El grupo del crack culmina, en cierto modo, la reivindicación del derecho a la diversidad. Críticos de lo inútil o rebasado, reclamándose por ello mismo continuadores de una "tradición de la ruptura", exigentes sabedores de que hace medio siglo hubiesen sido quemados en el Zócalo y acaso desilusionados de su normal aceptación actual, "tránsfugas" ayer, radicales radicalizados hoy, sus obras son el termómetro de una diversidad crítica que refleja y aun anticipa dichos valores en una sociedad política que no se resigna del todo a abandonar usos y costumbres pretéritos y arraigados.

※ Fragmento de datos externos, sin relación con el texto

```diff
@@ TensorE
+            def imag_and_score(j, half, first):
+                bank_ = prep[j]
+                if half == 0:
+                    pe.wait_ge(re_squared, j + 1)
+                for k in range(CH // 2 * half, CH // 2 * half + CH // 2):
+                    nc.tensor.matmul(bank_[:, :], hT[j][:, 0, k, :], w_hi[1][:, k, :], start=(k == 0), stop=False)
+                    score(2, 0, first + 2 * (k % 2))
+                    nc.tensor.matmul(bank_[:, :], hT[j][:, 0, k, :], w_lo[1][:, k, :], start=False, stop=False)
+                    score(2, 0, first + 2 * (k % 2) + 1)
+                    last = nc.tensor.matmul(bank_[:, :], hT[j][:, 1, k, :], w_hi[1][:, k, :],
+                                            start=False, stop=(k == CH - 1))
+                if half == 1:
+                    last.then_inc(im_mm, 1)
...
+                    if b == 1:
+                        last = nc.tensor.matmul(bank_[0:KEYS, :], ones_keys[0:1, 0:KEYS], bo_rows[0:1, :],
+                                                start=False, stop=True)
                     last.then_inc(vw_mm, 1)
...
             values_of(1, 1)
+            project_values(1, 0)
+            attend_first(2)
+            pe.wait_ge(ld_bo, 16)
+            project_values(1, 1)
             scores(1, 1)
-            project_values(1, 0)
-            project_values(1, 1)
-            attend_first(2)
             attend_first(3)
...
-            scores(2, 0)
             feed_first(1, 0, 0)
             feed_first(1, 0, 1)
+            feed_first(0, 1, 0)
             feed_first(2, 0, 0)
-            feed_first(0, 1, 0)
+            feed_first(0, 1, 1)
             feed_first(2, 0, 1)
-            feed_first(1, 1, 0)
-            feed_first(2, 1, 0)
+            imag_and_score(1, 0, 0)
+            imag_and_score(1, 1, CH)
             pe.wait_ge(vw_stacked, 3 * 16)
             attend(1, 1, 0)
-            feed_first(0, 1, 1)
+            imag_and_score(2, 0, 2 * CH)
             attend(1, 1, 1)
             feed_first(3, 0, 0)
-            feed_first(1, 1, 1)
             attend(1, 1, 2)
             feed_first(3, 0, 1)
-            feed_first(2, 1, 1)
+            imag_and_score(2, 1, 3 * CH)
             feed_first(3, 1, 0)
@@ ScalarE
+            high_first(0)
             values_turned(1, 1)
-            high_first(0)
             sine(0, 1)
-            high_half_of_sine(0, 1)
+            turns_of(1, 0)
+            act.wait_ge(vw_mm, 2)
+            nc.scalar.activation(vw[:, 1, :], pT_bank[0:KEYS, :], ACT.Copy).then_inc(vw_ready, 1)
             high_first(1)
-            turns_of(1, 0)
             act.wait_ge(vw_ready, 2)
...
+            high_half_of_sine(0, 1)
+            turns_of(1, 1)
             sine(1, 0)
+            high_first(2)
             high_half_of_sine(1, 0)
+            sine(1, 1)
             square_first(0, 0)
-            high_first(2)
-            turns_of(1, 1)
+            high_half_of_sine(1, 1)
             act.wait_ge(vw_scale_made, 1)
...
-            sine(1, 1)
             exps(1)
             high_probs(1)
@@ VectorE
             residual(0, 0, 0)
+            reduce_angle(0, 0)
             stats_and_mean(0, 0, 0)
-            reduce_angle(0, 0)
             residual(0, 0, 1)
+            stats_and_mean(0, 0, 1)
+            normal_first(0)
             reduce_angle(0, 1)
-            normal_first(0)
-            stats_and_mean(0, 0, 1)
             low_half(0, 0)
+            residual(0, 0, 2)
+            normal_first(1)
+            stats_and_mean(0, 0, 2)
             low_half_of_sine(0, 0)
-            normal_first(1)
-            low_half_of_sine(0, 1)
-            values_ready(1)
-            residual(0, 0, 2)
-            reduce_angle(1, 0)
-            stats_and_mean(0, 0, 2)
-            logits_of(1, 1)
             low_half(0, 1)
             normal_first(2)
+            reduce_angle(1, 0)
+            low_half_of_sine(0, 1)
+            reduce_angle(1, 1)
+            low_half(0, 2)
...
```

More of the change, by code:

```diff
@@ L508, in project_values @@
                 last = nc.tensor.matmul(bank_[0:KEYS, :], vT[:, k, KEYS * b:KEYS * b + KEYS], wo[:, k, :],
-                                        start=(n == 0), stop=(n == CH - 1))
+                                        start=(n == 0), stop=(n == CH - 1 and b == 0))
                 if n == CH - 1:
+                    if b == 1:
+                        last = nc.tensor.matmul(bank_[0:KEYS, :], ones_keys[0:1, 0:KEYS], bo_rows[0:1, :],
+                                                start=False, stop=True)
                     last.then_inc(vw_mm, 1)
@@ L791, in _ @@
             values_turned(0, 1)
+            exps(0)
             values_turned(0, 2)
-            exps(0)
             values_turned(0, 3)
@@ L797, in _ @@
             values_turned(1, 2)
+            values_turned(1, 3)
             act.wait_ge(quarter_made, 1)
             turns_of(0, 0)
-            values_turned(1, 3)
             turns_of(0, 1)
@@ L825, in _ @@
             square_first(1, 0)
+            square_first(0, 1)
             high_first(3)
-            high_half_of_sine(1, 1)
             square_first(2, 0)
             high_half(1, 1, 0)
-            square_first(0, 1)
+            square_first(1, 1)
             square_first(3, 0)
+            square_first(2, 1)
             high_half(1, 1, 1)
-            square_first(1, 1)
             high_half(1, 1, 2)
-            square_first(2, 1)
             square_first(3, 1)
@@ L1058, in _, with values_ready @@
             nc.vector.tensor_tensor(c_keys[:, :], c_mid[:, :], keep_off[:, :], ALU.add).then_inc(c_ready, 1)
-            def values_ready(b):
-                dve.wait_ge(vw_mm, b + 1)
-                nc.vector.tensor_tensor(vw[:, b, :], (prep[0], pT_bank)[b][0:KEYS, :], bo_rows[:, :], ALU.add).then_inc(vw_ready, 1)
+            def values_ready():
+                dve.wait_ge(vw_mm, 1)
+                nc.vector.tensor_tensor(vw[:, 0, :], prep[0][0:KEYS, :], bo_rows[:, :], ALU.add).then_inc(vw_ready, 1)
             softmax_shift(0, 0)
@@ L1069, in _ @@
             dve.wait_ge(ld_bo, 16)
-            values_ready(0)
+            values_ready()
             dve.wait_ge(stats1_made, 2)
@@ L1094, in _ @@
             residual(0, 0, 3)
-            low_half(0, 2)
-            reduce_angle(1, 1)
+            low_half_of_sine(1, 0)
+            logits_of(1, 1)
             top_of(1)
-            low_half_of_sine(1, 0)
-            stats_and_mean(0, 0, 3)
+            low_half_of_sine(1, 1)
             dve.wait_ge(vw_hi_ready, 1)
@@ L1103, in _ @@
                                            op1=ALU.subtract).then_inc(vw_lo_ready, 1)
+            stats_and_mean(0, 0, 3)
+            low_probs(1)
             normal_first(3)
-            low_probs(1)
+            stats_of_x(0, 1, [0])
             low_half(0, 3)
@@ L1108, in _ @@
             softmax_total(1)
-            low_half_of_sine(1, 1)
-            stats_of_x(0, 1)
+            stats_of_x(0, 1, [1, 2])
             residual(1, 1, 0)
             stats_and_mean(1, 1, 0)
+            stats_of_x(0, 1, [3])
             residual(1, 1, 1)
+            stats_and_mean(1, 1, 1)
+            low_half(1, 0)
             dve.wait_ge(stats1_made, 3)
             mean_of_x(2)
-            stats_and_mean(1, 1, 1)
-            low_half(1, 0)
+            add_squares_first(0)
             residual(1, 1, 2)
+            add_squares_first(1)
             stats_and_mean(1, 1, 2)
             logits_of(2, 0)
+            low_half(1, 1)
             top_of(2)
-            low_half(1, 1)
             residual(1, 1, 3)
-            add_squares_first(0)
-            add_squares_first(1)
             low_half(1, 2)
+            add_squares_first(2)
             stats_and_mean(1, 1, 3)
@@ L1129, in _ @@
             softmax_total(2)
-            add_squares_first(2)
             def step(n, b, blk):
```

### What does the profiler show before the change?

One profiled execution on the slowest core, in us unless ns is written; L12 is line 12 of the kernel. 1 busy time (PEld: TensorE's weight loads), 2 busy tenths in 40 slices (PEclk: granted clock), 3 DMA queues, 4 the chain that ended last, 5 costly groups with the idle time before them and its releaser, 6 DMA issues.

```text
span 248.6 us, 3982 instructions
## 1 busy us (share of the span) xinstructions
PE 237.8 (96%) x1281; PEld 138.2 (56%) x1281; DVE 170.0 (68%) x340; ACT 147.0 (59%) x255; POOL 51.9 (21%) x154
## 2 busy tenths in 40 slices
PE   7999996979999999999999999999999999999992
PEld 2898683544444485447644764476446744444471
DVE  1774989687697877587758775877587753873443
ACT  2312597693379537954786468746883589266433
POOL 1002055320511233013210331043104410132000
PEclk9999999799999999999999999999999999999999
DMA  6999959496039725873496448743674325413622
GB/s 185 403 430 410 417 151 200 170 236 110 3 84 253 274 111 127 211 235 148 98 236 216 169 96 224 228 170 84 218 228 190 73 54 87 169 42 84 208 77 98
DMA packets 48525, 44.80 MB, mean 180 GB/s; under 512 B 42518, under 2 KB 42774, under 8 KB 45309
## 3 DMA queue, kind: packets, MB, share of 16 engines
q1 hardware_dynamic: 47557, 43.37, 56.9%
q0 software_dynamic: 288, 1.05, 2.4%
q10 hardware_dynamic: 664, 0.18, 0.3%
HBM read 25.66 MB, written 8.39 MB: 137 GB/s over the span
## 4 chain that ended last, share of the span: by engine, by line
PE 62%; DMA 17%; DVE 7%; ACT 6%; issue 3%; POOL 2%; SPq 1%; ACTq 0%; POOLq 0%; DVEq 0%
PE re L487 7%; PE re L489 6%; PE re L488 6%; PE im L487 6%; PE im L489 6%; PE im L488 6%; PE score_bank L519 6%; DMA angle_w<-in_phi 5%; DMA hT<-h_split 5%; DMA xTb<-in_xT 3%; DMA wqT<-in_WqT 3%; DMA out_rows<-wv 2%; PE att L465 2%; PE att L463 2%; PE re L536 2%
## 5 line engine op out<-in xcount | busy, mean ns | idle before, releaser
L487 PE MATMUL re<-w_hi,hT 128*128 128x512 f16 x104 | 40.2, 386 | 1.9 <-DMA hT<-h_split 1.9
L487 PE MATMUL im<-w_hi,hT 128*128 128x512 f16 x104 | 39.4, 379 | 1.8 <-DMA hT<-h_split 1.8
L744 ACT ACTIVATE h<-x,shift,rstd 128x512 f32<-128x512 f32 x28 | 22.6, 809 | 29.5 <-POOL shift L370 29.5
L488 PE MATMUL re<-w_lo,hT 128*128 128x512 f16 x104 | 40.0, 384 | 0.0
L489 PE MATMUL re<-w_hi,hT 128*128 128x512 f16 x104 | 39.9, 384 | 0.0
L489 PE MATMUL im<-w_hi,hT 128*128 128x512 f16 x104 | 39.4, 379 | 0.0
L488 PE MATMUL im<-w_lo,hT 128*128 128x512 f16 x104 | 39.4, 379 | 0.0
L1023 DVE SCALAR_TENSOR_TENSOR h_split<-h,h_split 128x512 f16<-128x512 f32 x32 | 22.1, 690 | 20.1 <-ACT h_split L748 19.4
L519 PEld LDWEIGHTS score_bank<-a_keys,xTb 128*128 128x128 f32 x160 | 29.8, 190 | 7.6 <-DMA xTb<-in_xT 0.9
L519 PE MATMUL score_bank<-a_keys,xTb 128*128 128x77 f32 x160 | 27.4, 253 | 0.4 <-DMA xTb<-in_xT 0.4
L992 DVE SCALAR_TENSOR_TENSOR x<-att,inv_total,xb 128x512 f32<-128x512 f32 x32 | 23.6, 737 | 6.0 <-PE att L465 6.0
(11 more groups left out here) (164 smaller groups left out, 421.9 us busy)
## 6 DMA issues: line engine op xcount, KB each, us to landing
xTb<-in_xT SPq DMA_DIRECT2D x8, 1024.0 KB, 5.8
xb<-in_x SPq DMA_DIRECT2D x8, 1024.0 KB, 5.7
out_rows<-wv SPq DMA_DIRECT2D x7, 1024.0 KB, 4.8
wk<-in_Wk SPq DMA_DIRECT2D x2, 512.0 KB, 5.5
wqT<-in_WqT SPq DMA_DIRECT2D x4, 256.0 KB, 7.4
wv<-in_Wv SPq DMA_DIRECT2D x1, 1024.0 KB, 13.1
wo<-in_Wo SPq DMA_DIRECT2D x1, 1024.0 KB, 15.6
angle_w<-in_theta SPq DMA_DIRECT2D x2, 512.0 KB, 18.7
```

Si no es parte del crack, acaso Xavier Velasco sea su aliado más provocador y extremo: Diablo Guardián, como El Periquillo Sarniento de Fernández de Lizardi en nuestro albor novelístico, crea un lenguaje que es burla y enemigo de sí mismo, en tanto que el crack no subvierte tanto el lenguaje como la temática de la novela tradicional. Jorge Volpi, en En busca de Klingsor, emplea la figura del científico alemán Werner Heisenberg para preguntarse cuáles son los límites de la traición y la heroicidad, la fidelidad y la infidelidad científicas. Ignacio Padilla, en Amphytrion, cuestiona nuestro pasaporte personal —la identidad— en un mundo que reclama pasaportes falsos para salvarse de la catástrofe histórica. Eloy Urroz, en Fricción, pone cara a cara la realidad de las identidades y la de las ficciones, en desigual combate.

Pedro Ángel Palou ha ampliado su radio temático, de Paraíso clausurado, donde la lucidez conduce a la inteligencia a la destrucción como condición de la palabra, al monólogo angustiante de un boxeador, Baby Cifuentes, en Con la muerte en los puños, a una transbiografía de Emiliano Zapata en la que todo lo que sabemos gracias a la historia coexiste con todo lo que no sabemos gracias a la novela.

Coincido, en fin, con Juan Goytisolo en el entusiasmo por la novela de Cristina Rivera Garza, Nadie me verá llorar, que de la Revolución al burdel y al manicomio como historias paralelas a la del país crea un tiempo literario propio, en el que coexiste lo contemporáneo y lo no contemporáneo.